I have a legacy CVS repository which shall be migrated to Perforce.

For each module, I need to identify what branches exist in that module.

I just want a list of branch names, no tags. It must be a command line tool, for scripting reasons.

For example (assuming there is a cvs-list-branches.sh script):

$ ./cvs-list-branches.sh module1
HEAD
dev_foobar
Release_1_2
Release_1_3
$

2 Answers

As a quick hack:) The same stands true for rlog.

cvs log -h | awk -F"[.:]" '/^\t/&&$(NF-1)==0{print $1}' | sort -u

Improved version as per bdevay, hiding irrelevant output and left-aligning the result:

cvs log -h 2>&1 | awk -F"[.:]" '/^\t/&&$(NF-1)==0{print $1}' | awk '{print $1}' | sort -u

You could simply parse log output of cvs log -h.

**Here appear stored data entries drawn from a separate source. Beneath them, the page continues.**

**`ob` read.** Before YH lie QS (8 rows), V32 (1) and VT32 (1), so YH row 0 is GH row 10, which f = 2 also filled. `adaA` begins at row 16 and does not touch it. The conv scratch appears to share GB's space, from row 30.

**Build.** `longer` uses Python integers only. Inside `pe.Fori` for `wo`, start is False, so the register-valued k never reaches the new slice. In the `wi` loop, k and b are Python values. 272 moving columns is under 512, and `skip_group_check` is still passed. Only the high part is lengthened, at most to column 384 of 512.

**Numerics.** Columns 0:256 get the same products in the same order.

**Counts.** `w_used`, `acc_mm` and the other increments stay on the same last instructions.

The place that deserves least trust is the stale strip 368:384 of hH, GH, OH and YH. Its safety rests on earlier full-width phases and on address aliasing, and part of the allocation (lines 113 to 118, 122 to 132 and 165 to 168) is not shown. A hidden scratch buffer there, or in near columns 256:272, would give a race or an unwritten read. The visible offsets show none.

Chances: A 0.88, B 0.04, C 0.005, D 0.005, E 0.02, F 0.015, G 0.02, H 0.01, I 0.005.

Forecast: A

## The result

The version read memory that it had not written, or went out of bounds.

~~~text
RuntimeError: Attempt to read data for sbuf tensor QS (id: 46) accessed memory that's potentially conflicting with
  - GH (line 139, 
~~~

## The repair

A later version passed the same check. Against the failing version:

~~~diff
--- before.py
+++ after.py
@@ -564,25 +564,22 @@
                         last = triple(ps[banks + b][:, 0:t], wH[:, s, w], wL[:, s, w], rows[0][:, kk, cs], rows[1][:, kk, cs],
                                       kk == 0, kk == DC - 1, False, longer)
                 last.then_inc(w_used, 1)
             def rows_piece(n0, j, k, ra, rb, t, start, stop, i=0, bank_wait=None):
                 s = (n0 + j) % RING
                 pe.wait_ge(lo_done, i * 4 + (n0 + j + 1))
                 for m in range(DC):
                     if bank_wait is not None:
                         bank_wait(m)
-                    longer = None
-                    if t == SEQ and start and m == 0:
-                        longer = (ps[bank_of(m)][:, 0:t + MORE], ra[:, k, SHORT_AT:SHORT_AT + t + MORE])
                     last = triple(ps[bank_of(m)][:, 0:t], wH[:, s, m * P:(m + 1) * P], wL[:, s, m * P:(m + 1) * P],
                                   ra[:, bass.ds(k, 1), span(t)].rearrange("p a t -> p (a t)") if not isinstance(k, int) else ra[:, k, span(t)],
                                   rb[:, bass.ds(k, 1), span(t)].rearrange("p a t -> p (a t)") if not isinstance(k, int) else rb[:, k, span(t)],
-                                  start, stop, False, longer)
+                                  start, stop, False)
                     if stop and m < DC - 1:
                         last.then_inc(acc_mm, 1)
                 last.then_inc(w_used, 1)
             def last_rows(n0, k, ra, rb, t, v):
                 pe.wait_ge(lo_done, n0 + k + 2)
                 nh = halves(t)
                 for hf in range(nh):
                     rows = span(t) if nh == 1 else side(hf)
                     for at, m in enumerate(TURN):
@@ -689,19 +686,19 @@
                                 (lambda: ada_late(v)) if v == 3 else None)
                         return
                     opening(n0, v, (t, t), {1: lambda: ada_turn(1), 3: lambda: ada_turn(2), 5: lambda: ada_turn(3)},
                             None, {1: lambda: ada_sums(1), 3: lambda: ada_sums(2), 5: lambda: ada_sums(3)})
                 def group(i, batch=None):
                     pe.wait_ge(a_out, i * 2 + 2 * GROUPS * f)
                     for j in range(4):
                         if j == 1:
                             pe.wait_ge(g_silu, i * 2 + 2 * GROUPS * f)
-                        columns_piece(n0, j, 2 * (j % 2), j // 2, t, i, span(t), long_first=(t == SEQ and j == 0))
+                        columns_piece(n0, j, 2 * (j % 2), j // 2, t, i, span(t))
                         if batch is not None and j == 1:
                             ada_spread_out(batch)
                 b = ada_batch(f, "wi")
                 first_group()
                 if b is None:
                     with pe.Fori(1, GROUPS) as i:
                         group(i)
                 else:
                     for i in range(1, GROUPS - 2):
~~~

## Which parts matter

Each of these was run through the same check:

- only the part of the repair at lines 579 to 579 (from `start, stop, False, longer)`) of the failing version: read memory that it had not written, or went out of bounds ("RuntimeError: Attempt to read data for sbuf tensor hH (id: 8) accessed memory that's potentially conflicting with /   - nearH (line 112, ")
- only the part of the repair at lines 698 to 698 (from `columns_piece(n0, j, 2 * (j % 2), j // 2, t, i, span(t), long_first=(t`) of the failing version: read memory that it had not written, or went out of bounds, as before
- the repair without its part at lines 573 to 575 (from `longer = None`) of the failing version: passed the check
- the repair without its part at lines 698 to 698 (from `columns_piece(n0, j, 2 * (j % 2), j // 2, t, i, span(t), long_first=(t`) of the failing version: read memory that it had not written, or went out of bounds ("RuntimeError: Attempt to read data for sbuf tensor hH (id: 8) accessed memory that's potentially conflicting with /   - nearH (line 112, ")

For each file there will be a section named Symbolic names :. All tags listed there that have a revision number that contains a zero as the last but one digit are branches. E.g.:

$ cvs log -h

Rcs file : '/cvsroot/Module/File.pas,v'
Working file : 'File.pas'
Head revision : 1.1
Branch revision : 
Locks : strict
Access :
Symbolic names :
    1.1 : 'Release-1-0'
    1.1.2.4 : 'Release-1-1'
    1.1.0.2 : 'Maintenance-BRANCH'
Keyword substitution : 'kv'
Total revisions : 5
Selected revisions : 0
Description :

===============================================

In this example Maintenance-BRANCH is clearly a branch because its revision number is listed as 1.1.0.2. This is also sometimes called a magic branch revision number.